ASSIGNED TASK: Transcribe the entire listing below exactly.

MATERIAL PROVIDED:

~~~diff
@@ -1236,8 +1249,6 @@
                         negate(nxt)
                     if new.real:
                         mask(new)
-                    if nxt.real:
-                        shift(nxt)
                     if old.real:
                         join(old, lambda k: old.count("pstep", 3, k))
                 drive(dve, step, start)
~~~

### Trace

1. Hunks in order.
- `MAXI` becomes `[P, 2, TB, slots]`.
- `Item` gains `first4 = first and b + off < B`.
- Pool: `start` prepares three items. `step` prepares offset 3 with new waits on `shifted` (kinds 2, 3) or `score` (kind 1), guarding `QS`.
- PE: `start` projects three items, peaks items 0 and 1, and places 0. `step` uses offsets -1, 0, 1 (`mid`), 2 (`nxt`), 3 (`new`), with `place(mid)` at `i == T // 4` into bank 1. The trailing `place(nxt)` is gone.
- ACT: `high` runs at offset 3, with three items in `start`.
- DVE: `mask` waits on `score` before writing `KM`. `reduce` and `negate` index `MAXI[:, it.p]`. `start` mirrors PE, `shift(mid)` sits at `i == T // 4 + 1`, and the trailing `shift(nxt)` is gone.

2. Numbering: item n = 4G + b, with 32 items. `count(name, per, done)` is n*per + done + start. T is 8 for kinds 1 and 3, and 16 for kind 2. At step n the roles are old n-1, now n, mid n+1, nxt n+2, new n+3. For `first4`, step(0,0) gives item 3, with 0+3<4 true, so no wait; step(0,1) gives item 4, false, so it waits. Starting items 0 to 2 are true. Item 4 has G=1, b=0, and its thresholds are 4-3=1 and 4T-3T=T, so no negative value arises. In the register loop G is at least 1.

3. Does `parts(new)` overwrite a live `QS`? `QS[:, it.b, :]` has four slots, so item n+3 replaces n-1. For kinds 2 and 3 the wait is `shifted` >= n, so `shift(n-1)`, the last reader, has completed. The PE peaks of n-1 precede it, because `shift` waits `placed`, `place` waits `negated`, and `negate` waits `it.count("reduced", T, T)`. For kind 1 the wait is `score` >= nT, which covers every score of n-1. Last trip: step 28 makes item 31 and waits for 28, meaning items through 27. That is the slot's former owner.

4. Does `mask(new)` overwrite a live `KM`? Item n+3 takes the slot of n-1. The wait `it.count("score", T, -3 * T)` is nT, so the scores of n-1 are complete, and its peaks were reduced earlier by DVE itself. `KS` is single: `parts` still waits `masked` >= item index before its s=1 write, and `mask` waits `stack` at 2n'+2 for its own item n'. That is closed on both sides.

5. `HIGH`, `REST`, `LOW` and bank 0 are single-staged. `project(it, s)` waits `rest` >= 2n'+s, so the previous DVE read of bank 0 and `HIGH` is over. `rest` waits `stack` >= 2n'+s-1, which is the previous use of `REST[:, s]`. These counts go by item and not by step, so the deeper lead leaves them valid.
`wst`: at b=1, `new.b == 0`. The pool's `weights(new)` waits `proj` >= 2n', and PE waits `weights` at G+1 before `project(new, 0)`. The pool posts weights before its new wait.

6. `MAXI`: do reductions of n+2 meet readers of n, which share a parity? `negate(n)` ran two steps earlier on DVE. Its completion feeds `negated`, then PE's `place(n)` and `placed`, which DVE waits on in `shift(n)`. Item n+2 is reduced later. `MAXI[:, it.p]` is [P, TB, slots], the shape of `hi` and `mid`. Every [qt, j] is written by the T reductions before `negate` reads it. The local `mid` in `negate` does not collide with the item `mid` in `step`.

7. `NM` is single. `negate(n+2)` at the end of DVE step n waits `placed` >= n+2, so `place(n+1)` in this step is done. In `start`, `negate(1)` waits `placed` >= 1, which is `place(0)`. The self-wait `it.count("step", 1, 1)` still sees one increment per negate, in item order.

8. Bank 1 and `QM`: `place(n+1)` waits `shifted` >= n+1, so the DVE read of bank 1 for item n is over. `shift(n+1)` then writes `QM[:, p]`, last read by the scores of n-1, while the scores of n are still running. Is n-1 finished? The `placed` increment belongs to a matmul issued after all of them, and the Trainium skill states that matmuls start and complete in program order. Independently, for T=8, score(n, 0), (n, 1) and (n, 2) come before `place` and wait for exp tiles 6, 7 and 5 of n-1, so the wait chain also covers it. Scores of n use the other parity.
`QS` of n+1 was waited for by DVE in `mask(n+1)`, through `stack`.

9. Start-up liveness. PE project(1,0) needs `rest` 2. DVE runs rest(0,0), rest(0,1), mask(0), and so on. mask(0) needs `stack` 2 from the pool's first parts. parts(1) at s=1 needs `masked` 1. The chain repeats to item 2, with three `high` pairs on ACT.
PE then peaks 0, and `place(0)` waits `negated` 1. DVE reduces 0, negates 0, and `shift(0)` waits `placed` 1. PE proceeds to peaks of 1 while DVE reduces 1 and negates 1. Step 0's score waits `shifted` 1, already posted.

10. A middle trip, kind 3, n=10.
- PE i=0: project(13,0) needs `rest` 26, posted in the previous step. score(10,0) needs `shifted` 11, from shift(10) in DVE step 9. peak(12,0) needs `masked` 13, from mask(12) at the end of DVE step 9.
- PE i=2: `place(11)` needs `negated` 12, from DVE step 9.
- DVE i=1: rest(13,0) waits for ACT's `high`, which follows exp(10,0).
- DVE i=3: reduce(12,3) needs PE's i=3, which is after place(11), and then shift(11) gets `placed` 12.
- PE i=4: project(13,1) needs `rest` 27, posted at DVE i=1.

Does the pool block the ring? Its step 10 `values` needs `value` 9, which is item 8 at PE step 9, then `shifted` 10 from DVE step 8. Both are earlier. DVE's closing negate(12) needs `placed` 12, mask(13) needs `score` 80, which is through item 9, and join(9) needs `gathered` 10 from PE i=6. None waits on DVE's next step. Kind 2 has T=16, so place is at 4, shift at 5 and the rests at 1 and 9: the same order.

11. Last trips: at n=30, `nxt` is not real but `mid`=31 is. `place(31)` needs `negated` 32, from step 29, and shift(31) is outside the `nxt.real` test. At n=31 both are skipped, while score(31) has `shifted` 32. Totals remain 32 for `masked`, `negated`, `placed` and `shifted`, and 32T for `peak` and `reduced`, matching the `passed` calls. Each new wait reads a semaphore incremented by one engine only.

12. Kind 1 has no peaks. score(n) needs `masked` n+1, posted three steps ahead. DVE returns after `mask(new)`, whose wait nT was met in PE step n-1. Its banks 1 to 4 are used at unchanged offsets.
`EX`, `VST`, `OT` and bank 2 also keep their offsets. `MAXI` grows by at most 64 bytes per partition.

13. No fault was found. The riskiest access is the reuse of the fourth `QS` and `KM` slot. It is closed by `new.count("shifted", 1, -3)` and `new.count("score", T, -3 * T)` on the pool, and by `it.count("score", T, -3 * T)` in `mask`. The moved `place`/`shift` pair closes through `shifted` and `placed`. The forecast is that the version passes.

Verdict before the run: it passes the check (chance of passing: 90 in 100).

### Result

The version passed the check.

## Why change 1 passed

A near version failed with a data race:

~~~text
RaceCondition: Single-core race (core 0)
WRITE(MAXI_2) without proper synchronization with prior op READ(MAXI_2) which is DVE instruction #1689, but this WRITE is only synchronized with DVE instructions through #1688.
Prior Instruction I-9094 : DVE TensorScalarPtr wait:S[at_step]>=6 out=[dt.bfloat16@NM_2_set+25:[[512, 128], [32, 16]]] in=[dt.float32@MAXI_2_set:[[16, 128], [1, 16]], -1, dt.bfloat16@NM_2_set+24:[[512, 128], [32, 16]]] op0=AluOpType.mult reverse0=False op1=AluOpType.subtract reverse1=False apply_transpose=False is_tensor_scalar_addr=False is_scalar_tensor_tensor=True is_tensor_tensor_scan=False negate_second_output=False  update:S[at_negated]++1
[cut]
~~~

RESULT FOR THIS EXERCISE:
~~~diff
@@ -1236,8 +1249,6 @@
                         negate(nxt)
                     if new.real:
                         mask(new)
-                    if nxt.real:
-                        shift(nxt)
                     if old.real:
                         join(old, lambda k: old.count("pstep", 3, k))
                 drive(dve, step, start)
~~~

### Trace

1. Hunks in order.
- `MAXI` becomes `[P, 2, TB, slots]`.
- `Item` gains `first4 = first and b + off < B`.
- Pool: `start` prepares three items. `step` prepares offset 3 with new waits on `shifted` (kinds 2, 3) or `score` (kind 1), guarding `QS`.
- PE: `start` projects three items, peaks items 0 and 1, and places 0. `step` uses offsets -1, 0, 1 (`mid`), 2 (`nxt`), 3 (`new`), with `place(mid)` at `i == T // 4` into bank 1. The trailing `place(nxt)` is gone.
- ACT: `high` runs at offset 3, with three items in `start`.
- DVE: `mask` waits on `score` before writing `KM`. `reduce` and `negate` index `MAXI[:, it.p]`. `start` mirrors PE, `shift(mid)` sits at `i == T // 4 + 1`, and the trailing `shift(nxt)` is gone.

2. Numbering: item n = 4G + b, with 32 items. `count(name, per, done)` is n*per + done + start. T is 8 for kinds 1 and 3, and 16 for kind 2. At step n the roles are old n-1, now n, mid n+1, nxt n+2, new n+3. For `first4`, step(0,0) gives item 3, with 0+3<4 true, so no wait; step(0,1) gives item 4, false, so it waits. Starting items 0 to 2 are true. Item 4 has G=1, b=0, and its thresholds are 4-3=1 and 4T-3T=T, so no negative value arises. In the register loop G is at least 1.

3. Does `parts(new)` overwrite a live `QS`? `QS[:, it.b, :]` has four slots, so item n+3 replaces n-1. For kinds 2 and 3 the wait is `shifted` >= n, so `shift(n-1)`, the last reader, has completed. The PE peaks of n-1 precede it, because `shift` waits `placed`, `place` waits `negated`, and `negate` waits `it.count("reduced", T, T)`. For kind 1 the wait is `score` >= nT, which covers every score of n-1. Last trip: step 28 makes item 31 and waits for 28, meaning items through 27. That is the slot's former owner.

4. Does `mask(new)` overwrite a live `KM`? Item n+3 takes the slot of n-1. The wait `it.count("score", T, -3 * T)` is nT, so the scores of n-1 are complete, and its peaks were reduced earlier by DVE itself. `KS` is single: `parts` still waits `masked` >= item index before its s=1 write, and `mask` waits `stack` at 2n'+2 for its own item n'. That is closed on both sides.

5. `HIGH`, `REST`, `LOW` and bank 0 are single-staged. `project(it, s)` waits `rest` >= 2n'+s, so the previous DVE read of bank 0 and `HIGH` is over. `rest` waits `stack` >= 2n'+s-1, which is the previous use of `REST[:, s]`. These counts go by item and not by step, so the deeper lead leaves them valid.
`wst`: at b=1, `new.b == 0`. The pool's `weights(new)` waits `proj` >= 2n', and PE waits `weights` at G+1 before `project(new, 0)`. The pool posts weights before its new wait.

6. `MAXI`: do reductions of n+2 meet readers of n, which share a parity? `negate(n)` ran two steps earlier on DVE. Its completion feeds `negated`, then PE's `place(n)` and `placed`, which DVE waits on in `shift(n)`. Item n+2 is reduced later. `MAXI[:, it.p]` is [P, TB, slots], the shape of `hi` and `mid`. Every [qt, j] is written by the T reductions before `negate` reads it. The local `mid` in `negate` does not collide with the item `mid` in `step`.

7. `NM` is single. `negate(n+2)` at the end of DVE step n waits `placed` >= n+2, so `place(n+1)` in this step is done. In `start`, `negate(1)` waits `placed` >= 1, which is `place(0)`. The self-wait `it.count("step", 1, 1)` still sees one increment per negate, in item order.

8. Bank 1 and `QM`: `place(n+1)` waits `shifted` >= n+1, so the DVE read of bank 1 for item n is over. `shift(n+1)` then writes `QM[:, p]`, last read by the scores of n-1, while the scores of n are still running. Is n-1 finished? The `placed` increment belongs to a matmul issued after all of them, and the Trainium skill states that matmuls start and complete in program order. Independently, for T=8, score(n, 0), (n, 1) and (n, 2) come before `place` and wait for exp tiles 6, 7 and 5 of n-1, so the wait chain also covers it. Scores of n use the other parity.
`QS` of n+1 was waited for by DVE in `mask(n+1)`, through `stack`.

9. Start-up liveness. PE project(1,0) needs `rest` 2. DVE runs rest(0,0), rest(0,1), mask(0), and so on. mask(0) needs `stack` 2 from the pool's first parts. parts(1) at s=1 needs `masked` 1. The chain repeats to item 2, with three `high` pairs on ACT.
PE then peaks 0, and `place(0)` waits `negated` 1. DVE reduces 0, negates 0, and `shift(0)` waits `placed` 1. PE proceeds to peaks of 1 while DVE reduces 1 and negates 1. Step 0's score waits `shifted` 1, already posted.

10. A middle trip, kind 3, n=10.
- PE i=0: project(13,0) needs `rest` 26, posted in the previous step. score(10,0) needs `shifted` 11, from shift(10) in DVE step 9. peak(12,0) needs `masked` 13, from mask(12) at the end of DVE step 9.
- PE i=2: `place(11)` needs `negated` 12, from DVE step 9.
- DVE i=1: rest(13,0) waits for ACT's `high`, which follows exp(10,0).
- DVE i=3: reduce(12,3) needs PE's i=3, which is after place(11), and then shift(11) gets `placed` 12.
- PE i=4: project(13,1) needs `rest` 27, posted at DVE i=1.

Does the pool block the ring? Its step 10 `values` needs `value` 9, which is item 8 at PE step 9, then `shifted` 10 from DVE step 8. Both are earlier. DVE's closing negate(12) needs `placed` 12, mask(13) needs `score` 80, which is through item 9, and join(9) needs `gathered` 10 from PE i=6. None waits on DVE's next step. Kind 2 has T=16, so place is at 4, shift at 5 and the rests at 1 and 9: the same order.

11. Last trips: at n=30, `nxt` is not real but `mid`=31 is. `place(31)` needs `negated` 32, from step 29, and shift(31) is outside the `nxt.real` test. At n=31 both are skipped, while score(31) has `shifted` 32. Totals remain 32 for `masked`, `negated`, `placed` and `shifted`, and 32T for `peak` and `reduced`, matching the `passed` calls. Each new wait reads a semaphore incremented by one engine only.

12. Kind 1 has no peaks. score(n) needs `masked` n+1, posted three steps ahead. DVE returns after `mask(new)`, whose wait nT was met in PE step n-1. Its banks 1 to 4 are used at unchanged offsets.
`EX`, `VST`, `OT` and bank 2 also keep their offsets. `MAXI` grows by at most 64 bytes per partition.

13. No fault was found. The riskiest access is the reuse of the fourth `QS` and `KM` slot. It is closed by `new.count("shifted", 1, -3)` and `new.count("score", T, -3 * T)` on the pool, and by `it.count("score", T, -3 * T)` in `mask`. The moved `place`/`shift` pair closes through `shifted` and `placed`. The forecast is that the version passes.

Verdict before the run: it passes the check (chance of passing: 90 in 100).

### Result

The version passed the check.

## Why change 1 passed

A near version failed with a data race:

~~~text
RaceCondition: Single-core race (core 0)
WRITE(MAXI_2) without proper synchronization with prior op READ(MAXI_2) which is DVE instruction #1689, but this WRITE is only synchronized with DVE instructions through #1688.
Prior Instruction I-9094 : DVE TensorScalarPtr wait:S[at_step]>=6 out=[dt.bfloat16@NM_2_set+25:[[512, 128], [32, 16]]] in=[dt.float32@MAXI_2_set:[[16, 128], [1, 16]], -1, dt.bfloat16@NM_2_set+24:[[512, 128], [32, 16]]] op0=AluOpType.mult reverse0=False op1=AluOpType.subtract reverse1=False apply_transpose=False is_tensor_scalar_addr=False is_scalar_tensor_tensor=True is_tensor_tensor_scan=False negate_second_output=False  update:S[at_negated]++1
[cut]
~~~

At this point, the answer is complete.